自然と口角が緩む。手が動き、ニケをわしゃわしゃと撫でまくる。ニケはその手をやさしく払うと、がしっとフリーの頬肉を掴んだ。
「だから、起きたら僕に挨拶しろと言っただろうが!」
「ふえー。しゅひはへん(すみません)」
笑顔を浮かべてはいるがフリーの声は小さかった。
ニケは悲しそうに手を放す。
「具合はどうだ?」
「ここは?」
二人の声が重なるが、フリーはニケの質問に先に応えることにした。そんな顔をされては。
「……ちょっと、頭が痛い、かな?」
「ズキズキする感じか?」
「ん……? 分かんないや。ニケは? 怪我してな……」
そこでようやく意識がはっきりしてきたのか、フリーは肘に力を入れて身体を起こそうとした。だが完全に起き上がる前に幼子の手によって阻止され、再び横になる。

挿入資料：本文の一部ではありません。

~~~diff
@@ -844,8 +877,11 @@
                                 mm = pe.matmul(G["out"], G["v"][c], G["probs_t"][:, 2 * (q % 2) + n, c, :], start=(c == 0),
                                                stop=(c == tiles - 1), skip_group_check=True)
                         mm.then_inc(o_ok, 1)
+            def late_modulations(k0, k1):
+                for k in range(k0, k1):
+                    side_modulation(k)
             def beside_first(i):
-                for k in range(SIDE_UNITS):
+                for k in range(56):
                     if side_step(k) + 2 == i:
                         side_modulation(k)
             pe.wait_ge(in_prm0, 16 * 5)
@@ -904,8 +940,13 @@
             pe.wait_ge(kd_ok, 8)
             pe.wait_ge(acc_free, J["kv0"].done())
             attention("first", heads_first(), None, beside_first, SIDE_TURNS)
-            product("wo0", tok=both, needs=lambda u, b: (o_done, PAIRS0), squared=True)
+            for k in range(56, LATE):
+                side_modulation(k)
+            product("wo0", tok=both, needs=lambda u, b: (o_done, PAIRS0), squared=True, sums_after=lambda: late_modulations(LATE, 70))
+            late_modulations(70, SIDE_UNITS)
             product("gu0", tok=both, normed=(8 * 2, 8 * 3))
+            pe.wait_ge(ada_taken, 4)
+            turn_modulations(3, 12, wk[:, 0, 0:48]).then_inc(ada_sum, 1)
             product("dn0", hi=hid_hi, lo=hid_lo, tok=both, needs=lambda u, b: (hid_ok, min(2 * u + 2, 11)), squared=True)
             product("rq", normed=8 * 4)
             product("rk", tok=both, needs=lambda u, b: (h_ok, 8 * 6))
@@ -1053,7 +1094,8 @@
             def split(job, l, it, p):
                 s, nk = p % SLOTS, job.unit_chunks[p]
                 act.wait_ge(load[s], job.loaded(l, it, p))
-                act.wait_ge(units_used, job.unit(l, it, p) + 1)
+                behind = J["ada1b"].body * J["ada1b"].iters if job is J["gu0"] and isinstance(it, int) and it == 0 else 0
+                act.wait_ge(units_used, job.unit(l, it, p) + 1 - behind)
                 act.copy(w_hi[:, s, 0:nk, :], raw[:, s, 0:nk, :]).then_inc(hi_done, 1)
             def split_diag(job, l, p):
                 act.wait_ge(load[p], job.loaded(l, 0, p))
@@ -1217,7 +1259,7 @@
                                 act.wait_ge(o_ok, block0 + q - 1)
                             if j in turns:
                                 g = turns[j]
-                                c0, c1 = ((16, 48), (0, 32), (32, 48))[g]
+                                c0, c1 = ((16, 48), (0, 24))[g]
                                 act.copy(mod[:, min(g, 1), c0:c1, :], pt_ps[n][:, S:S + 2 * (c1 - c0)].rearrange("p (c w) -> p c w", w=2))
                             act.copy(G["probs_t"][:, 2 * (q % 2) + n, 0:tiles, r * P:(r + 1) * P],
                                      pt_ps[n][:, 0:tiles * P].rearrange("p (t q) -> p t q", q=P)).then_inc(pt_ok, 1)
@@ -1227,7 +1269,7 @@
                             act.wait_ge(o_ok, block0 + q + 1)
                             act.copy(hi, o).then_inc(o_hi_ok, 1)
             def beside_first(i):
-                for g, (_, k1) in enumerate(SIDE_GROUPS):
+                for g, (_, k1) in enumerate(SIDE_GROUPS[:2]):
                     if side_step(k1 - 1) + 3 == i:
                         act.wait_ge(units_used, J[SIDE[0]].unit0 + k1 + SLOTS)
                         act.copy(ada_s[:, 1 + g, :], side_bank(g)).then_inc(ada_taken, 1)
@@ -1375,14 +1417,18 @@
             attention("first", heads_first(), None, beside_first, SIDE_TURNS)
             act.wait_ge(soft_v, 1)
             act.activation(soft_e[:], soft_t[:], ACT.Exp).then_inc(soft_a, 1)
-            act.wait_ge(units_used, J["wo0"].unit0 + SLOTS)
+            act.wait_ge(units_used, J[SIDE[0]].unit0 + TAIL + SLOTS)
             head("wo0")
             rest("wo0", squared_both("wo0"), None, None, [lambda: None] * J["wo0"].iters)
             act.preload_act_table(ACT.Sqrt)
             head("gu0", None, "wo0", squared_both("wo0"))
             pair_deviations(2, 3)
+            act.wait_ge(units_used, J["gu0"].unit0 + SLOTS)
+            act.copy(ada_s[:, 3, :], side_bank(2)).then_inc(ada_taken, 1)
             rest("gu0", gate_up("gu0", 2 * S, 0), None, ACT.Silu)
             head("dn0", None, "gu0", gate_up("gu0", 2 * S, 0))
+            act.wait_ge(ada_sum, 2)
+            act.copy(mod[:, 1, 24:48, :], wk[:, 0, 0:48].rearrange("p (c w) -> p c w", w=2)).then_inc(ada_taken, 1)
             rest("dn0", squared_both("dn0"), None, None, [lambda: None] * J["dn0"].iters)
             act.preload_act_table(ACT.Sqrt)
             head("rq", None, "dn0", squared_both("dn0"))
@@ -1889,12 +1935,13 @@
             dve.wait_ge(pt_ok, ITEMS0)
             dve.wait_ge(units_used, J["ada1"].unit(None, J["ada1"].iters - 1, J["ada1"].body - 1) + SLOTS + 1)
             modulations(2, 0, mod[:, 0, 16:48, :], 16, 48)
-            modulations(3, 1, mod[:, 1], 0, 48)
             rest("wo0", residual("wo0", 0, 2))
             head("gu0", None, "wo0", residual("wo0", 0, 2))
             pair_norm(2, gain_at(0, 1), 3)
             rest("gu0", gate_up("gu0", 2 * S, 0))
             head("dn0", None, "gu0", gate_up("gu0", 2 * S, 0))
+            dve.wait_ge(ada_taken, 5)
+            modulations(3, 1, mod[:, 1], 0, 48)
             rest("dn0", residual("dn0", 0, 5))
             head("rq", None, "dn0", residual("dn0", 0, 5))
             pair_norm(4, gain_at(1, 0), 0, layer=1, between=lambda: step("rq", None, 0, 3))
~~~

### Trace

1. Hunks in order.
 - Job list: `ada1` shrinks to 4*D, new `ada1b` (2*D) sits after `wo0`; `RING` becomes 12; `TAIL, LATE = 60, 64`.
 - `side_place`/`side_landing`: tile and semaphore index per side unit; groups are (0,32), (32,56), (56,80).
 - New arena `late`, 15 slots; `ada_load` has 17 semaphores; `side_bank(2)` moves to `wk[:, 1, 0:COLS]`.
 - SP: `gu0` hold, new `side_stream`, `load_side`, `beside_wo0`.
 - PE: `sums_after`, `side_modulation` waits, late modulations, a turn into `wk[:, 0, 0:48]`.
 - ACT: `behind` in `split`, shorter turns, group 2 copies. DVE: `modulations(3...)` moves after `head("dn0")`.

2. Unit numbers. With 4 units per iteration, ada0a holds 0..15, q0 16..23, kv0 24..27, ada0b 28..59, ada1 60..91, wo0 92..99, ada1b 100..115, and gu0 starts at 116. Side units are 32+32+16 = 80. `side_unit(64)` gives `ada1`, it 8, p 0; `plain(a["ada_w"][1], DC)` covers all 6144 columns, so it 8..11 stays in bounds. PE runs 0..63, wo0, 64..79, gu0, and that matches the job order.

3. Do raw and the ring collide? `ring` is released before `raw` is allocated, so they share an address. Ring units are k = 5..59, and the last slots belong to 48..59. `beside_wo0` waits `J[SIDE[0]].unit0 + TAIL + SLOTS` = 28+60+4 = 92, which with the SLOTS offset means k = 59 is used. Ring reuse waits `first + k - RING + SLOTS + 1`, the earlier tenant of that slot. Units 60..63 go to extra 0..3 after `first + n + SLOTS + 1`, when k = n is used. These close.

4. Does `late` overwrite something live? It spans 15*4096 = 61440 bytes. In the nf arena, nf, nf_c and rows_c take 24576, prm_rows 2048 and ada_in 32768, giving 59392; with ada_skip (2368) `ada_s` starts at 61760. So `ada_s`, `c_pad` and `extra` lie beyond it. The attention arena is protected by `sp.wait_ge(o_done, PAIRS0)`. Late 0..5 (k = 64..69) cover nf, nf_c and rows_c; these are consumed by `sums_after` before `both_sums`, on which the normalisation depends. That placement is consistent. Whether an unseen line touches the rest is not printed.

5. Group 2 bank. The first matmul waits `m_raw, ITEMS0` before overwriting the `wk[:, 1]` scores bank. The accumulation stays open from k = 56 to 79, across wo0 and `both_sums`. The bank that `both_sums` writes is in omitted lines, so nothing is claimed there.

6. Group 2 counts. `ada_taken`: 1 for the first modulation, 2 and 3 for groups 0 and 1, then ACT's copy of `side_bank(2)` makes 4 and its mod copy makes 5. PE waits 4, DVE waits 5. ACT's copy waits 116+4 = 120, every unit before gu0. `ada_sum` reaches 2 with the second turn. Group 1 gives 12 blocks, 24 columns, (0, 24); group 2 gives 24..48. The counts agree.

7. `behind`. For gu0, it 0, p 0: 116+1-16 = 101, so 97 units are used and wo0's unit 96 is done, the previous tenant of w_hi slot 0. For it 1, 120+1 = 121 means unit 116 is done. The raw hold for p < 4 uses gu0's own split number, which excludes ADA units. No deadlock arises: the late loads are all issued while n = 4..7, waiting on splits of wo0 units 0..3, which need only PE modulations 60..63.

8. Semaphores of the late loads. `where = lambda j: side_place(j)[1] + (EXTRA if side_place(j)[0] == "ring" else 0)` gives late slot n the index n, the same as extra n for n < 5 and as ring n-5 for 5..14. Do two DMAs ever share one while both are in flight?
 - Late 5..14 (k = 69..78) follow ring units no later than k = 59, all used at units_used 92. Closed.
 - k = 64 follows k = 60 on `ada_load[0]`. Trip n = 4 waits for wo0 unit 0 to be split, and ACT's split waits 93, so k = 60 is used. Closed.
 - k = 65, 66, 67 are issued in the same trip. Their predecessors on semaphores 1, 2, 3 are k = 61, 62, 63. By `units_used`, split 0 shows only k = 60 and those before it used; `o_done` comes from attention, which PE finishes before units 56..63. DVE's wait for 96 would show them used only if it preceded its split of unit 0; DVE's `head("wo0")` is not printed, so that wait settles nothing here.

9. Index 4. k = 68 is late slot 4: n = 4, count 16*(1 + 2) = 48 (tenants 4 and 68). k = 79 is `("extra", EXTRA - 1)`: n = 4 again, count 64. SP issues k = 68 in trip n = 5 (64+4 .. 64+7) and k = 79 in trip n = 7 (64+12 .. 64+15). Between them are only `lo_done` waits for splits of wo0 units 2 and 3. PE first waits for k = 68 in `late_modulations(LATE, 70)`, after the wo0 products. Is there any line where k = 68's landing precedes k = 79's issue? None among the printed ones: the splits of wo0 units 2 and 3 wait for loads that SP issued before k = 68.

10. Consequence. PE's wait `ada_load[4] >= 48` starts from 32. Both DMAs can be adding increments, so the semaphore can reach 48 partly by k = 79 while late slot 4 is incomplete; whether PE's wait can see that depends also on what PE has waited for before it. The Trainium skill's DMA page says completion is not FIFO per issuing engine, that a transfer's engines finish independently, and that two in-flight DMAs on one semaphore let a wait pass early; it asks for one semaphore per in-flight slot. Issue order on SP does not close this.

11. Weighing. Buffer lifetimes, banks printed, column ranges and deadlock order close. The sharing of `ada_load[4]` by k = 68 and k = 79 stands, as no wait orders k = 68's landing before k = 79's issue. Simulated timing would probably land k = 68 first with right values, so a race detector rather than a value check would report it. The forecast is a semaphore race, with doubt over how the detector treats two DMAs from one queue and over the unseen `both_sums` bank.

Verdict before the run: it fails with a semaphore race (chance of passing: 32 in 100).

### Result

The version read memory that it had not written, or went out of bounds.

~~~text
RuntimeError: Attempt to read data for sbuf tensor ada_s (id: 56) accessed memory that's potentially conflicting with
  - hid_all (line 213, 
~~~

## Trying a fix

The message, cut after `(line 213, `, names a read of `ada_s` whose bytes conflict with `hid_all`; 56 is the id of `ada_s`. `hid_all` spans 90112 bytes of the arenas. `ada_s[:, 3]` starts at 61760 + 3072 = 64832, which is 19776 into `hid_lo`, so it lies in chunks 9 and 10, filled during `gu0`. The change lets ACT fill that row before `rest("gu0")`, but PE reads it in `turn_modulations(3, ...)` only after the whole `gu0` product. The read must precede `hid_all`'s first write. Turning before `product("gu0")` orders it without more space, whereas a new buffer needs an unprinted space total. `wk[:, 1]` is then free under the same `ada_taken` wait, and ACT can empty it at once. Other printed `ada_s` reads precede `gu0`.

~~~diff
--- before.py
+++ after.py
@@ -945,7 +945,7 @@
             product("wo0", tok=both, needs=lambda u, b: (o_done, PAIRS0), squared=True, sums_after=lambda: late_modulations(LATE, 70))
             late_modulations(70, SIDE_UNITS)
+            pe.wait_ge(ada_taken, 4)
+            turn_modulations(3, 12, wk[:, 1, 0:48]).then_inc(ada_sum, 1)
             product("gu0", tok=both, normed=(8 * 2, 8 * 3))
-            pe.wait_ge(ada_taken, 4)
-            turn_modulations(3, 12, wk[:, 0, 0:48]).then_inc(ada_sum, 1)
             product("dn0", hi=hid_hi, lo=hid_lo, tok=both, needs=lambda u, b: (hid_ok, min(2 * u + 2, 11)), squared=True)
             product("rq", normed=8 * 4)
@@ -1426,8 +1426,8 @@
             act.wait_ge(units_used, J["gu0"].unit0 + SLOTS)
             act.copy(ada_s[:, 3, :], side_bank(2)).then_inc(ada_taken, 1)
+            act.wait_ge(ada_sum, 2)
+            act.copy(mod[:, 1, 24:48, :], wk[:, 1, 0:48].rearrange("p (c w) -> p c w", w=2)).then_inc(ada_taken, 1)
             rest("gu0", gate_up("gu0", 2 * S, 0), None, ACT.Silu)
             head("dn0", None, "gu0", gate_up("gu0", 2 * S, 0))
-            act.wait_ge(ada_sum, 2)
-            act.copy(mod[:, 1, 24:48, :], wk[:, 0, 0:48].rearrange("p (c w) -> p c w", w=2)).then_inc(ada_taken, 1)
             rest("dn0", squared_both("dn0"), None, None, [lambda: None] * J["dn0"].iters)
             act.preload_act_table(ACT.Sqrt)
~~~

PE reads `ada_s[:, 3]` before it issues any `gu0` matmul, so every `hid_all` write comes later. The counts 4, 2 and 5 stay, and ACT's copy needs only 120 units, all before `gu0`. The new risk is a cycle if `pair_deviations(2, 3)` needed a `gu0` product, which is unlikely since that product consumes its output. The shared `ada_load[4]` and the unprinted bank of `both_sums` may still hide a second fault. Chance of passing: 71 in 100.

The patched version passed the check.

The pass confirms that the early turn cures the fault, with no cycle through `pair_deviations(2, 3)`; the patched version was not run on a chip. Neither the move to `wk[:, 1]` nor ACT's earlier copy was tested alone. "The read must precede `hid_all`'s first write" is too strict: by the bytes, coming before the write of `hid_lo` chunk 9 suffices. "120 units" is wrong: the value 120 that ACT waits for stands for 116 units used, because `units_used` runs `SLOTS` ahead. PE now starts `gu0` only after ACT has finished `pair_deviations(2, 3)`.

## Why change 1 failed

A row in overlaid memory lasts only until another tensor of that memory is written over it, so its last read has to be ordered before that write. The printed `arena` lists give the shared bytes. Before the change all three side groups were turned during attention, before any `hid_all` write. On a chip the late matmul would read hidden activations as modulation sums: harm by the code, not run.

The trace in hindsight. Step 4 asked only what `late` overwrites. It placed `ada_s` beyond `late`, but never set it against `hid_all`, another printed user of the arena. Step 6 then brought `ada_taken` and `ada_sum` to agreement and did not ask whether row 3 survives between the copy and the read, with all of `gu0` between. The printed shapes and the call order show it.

ニケの力が強いことは知っているが、胸に手のひらを添えられただけで起き上がれなくなった。それだけ自分が弱っているのだろう。
起き上がろうとしたせいか、ズキッと頭部が痛んだ。
当然、叱られる。
「急に起き上がるな。馬鹿者。すべての関節を捻るぞ」
「す、すいません……。命だけは。あの、山賊は? ニケは? 怪我してない?」
ニケは呆れたように小さく息を吐く。
「僕に怪我はない。山賊は三号車に乗っていた蛇乳族が鎮圧してくれた。怪我人は多いし死者も出たが……治安維持が来てくれて助かった」
「そっ……か。蛇乳族って、ペポラさん?」
ニケは首を横に振る。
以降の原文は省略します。